Negotiations over the unification bout resumed after Joshua knocked out Kubrat Pulev last month and are progressing well.
Apart from Deontay Wilder, who is doing his utmost to land a trilogy bout with The Gypsy King, there’s absolutely no other reason this fight shouldn’t happen next.
Let’s just hope Wilder isn’t contractually entitled to a third bout with Fury so the long-running debate over the best heavyweight in the world can be settled this year.
There’s simply been too much trash talk between Joshua and Wilder for this fight not to come to fruition.
The pair were at loggerheads long before Fury returned to the fray, although Wilder hasn’t mentioned his fellow Olympian for some time now.
Stylistically, Joshua vs Fury is a fascinating match-up that has all the ingredients to be an absolute fire fight.
And despite Wilder’s emphatic dethroning at the hands of Fury, there’s still some fan interest in the match-up.
Former undisputed cruiserweight champion Oleksandr Usyk might be a small heavyweight, but he still poses a sizeable task for Joshua to overcome.
The Ukrainian’s footwork and ability to cut angles, which were on full display in his decision win over Derek Chisora last November, would likely cause the often flatfooted Joshua some serious problems.
Regular observers of Usyk – the mandatory challenger for the WBO strap – are all too aware of this and are eager to see how Joshua would handle the slick operator.
Oleksandr Usyk’s footwork would be a real problem for Anthony JoshuaCredit: Mark Robinson
Andy Ruiz Jr
Like it or not, Joshua still has a score to settle with Andy Ruiz Jr – the man responsible for handing him his first professional loss.

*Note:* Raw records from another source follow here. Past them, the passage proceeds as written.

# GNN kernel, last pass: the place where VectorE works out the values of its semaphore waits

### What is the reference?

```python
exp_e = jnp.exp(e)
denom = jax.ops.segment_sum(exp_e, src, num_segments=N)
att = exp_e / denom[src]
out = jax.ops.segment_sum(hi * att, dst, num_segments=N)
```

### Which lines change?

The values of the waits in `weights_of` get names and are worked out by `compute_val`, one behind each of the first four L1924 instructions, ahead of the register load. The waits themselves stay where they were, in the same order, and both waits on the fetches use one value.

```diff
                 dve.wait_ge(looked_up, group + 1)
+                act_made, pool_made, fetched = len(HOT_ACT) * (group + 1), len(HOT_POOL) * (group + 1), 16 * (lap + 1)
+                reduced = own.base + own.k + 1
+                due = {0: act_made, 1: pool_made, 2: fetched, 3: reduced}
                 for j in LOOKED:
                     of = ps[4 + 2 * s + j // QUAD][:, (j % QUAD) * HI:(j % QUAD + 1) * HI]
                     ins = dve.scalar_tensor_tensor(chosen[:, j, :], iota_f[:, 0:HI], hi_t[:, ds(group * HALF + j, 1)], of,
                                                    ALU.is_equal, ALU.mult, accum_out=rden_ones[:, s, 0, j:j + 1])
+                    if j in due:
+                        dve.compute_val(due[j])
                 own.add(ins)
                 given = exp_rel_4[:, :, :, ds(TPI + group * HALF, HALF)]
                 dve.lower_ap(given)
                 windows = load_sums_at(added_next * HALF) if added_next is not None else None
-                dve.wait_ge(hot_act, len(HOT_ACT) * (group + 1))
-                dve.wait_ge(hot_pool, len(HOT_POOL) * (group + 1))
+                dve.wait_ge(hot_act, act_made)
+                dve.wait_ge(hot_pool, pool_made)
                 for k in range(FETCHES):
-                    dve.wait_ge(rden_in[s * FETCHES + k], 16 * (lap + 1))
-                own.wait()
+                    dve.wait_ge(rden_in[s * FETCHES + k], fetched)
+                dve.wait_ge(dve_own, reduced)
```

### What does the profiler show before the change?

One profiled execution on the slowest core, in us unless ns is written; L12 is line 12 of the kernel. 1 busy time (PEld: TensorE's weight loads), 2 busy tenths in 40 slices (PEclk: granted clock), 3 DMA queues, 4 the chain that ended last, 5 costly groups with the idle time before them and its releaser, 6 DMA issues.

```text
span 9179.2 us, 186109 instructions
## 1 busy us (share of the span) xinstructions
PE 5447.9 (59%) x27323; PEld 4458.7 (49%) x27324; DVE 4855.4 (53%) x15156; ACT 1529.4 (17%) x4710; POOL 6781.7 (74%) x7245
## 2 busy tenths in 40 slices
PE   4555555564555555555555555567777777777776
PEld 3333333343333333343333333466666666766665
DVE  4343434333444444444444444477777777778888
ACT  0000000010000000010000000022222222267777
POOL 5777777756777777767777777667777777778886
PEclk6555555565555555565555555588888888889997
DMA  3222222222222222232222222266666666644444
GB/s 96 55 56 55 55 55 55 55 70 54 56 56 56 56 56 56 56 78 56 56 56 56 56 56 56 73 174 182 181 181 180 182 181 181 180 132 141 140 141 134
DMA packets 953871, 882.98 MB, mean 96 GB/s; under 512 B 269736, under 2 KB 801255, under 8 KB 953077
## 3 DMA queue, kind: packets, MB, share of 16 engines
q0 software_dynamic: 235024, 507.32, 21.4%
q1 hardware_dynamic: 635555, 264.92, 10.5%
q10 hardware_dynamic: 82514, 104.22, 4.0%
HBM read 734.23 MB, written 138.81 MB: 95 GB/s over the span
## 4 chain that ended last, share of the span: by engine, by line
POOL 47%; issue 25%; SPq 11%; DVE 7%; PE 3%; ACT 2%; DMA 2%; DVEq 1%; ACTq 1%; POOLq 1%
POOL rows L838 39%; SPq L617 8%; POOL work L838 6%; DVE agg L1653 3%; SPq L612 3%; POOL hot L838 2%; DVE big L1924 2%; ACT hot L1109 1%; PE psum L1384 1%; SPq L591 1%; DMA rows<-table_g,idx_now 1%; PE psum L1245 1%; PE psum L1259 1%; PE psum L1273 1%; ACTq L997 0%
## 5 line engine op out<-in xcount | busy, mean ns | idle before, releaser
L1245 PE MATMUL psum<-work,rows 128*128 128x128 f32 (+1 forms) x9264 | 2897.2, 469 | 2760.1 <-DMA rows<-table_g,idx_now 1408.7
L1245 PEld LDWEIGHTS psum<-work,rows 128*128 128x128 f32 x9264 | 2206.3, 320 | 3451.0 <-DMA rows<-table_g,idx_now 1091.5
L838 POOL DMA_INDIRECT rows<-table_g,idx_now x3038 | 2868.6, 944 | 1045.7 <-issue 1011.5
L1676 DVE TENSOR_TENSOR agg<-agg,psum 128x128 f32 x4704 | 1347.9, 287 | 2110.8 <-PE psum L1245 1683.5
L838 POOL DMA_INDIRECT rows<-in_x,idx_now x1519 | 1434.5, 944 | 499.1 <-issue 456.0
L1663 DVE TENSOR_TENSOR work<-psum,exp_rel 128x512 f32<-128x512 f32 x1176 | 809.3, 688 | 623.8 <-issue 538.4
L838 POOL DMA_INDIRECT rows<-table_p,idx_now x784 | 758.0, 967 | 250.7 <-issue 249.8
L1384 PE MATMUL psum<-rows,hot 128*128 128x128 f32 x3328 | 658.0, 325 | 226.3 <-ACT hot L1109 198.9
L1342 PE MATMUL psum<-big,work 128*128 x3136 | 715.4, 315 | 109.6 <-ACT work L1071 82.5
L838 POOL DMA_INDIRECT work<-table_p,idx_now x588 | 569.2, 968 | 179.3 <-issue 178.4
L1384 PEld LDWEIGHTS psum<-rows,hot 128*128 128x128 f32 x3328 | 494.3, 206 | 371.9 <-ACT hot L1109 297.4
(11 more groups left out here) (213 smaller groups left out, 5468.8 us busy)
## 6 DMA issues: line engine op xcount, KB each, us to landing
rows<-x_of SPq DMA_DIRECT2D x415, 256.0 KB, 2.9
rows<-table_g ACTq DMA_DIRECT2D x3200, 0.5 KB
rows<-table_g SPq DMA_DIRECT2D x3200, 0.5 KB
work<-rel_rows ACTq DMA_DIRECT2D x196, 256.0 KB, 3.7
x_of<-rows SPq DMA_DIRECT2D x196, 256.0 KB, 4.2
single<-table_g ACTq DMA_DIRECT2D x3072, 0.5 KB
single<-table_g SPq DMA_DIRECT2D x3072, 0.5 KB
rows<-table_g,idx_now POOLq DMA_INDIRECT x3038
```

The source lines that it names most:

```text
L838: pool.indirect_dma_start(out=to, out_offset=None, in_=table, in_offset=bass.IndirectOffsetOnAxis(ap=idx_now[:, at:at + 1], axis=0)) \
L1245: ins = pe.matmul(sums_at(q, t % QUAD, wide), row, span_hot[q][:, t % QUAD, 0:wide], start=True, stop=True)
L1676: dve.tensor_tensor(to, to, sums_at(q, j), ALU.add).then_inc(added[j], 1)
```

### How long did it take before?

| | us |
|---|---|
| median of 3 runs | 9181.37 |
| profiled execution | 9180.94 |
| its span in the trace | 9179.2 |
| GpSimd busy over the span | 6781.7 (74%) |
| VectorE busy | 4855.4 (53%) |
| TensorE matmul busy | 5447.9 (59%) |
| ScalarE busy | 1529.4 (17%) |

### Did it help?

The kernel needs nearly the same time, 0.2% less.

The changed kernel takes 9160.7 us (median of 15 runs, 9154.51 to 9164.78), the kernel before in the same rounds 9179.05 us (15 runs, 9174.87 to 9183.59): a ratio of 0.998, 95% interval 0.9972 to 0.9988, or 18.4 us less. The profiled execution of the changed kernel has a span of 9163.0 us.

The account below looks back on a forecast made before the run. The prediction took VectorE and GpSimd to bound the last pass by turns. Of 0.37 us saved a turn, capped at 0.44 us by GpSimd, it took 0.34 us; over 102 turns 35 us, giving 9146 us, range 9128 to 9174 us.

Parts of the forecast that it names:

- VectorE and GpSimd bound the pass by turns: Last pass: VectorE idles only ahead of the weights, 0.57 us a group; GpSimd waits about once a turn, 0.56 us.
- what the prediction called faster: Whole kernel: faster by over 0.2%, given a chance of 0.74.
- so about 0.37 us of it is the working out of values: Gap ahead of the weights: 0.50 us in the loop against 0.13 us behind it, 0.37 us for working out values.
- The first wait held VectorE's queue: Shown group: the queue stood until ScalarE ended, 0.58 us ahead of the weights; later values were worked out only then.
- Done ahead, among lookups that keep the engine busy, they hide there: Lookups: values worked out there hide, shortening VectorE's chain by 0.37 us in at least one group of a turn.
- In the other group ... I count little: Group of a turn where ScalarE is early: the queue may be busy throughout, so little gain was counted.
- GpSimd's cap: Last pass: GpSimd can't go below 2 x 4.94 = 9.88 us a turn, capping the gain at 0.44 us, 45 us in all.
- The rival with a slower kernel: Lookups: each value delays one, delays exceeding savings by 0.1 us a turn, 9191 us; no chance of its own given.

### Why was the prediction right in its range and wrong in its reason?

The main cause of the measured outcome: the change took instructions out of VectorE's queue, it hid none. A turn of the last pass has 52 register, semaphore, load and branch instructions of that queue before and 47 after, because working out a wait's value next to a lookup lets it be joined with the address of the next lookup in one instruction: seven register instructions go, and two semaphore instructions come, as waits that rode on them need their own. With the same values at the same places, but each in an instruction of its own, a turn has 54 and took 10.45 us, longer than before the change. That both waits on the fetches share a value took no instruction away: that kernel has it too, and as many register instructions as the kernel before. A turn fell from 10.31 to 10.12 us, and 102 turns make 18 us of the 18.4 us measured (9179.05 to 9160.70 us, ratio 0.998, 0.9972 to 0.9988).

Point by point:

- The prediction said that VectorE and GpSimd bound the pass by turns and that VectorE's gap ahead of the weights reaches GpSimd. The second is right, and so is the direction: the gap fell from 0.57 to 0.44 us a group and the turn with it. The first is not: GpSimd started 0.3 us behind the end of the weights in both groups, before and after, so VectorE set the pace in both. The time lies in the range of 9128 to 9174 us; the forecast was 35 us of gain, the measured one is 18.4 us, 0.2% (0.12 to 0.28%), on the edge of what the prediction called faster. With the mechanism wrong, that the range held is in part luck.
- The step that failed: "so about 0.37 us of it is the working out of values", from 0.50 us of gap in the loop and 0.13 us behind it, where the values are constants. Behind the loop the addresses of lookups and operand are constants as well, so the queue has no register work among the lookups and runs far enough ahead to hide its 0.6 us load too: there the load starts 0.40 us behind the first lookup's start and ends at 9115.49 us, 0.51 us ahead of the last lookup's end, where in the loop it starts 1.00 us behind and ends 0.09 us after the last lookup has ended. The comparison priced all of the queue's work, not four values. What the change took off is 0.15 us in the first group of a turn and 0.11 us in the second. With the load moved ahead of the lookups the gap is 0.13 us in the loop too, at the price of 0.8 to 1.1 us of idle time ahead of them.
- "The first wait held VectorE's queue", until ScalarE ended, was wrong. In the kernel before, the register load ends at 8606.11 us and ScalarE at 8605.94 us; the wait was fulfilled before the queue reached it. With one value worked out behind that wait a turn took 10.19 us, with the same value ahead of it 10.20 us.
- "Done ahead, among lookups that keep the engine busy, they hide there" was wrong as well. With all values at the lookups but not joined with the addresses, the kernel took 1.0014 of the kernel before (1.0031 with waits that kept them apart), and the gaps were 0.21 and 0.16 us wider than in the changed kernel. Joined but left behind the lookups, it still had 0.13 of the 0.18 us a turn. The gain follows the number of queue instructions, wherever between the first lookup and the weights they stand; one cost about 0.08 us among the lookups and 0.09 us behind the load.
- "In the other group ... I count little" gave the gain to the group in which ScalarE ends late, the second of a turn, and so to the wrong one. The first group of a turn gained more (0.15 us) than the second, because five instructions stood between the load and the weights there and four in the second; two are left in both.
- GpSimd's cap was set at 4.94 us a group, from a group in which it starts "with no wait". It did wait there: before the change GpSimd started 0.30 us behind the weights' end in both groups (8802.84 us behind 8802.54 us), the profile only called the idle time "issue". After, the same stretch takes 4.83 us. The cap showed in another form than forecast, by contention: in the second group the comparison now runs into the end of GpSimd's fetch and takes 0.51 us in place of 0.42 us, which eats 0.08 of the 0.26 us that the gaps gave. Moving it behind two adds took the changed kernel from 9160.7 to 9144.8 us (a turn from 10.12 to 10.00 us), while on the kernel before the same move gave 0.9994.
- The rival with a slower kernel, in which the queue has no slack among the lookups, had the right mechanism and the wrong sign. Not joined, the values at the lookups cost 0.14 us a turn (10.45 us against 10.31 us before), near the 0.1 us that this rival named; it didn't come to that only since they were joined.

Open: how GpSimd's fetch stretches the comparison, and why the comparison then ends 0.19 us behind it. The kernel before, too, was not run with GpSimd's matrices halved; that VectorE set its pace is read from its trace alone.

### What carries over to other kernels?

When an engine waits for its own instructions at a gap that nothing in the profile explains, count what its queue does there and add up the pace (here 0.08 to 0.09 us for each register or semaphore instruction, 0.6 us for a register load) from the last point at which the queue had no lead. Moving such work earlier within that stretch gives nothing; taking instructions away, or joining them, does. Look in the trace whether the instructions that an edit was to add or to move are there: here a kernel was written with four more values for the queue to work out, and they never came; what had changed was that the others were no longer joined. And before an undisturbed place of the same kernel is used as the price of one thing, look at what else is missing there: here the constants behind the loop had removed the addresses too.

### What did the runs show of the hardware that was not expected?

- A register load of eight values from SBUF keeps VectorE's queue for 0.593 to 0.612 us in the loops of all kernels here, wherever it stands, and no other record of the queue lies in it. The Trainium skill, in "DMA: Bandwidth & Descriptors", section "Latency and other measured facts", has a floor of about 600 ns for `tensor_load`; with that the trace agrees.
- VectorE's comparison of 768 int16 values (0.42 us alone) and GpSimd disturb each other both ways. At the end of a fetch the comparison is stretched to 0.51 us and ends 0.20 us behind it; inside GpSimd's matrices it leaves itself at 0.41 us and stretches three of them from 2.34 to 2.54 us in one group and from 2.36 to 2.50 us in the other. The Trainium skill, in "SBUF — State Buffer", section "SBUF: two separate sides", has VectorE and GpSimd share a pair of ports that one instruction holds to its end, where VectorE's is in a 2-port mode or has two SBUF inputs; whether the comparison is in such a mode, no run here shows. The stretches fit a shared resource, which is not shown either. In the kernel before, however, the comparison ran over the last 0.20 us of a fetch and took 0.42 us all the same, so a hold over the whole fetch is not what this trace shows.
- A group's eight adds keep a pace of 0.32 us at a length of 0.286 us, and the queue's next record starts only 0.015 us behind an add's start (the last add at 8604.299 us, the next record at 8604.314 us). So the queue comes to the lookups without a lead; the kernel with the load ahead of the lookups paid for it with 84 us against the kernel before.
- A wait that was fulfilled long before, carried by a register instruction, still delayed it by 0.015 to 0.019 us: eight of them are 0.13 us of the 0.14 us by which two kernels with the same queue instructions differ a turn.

There was no doubting he was the better man in their rematch in Saudi Arabia in December 2019.
But with the score level at one win apiece, can he truly say he’s better than Mexico’s first heavyweight champion without sharing the ring with him again?
And let’s not forget the condition Ruiz Jr – who had clearly been enjoying the high life after his stunning upset win – came in for his second showdown with AJ.
Despite the dominant nature of his Saudi revenge job, Joshua has to run this one back again.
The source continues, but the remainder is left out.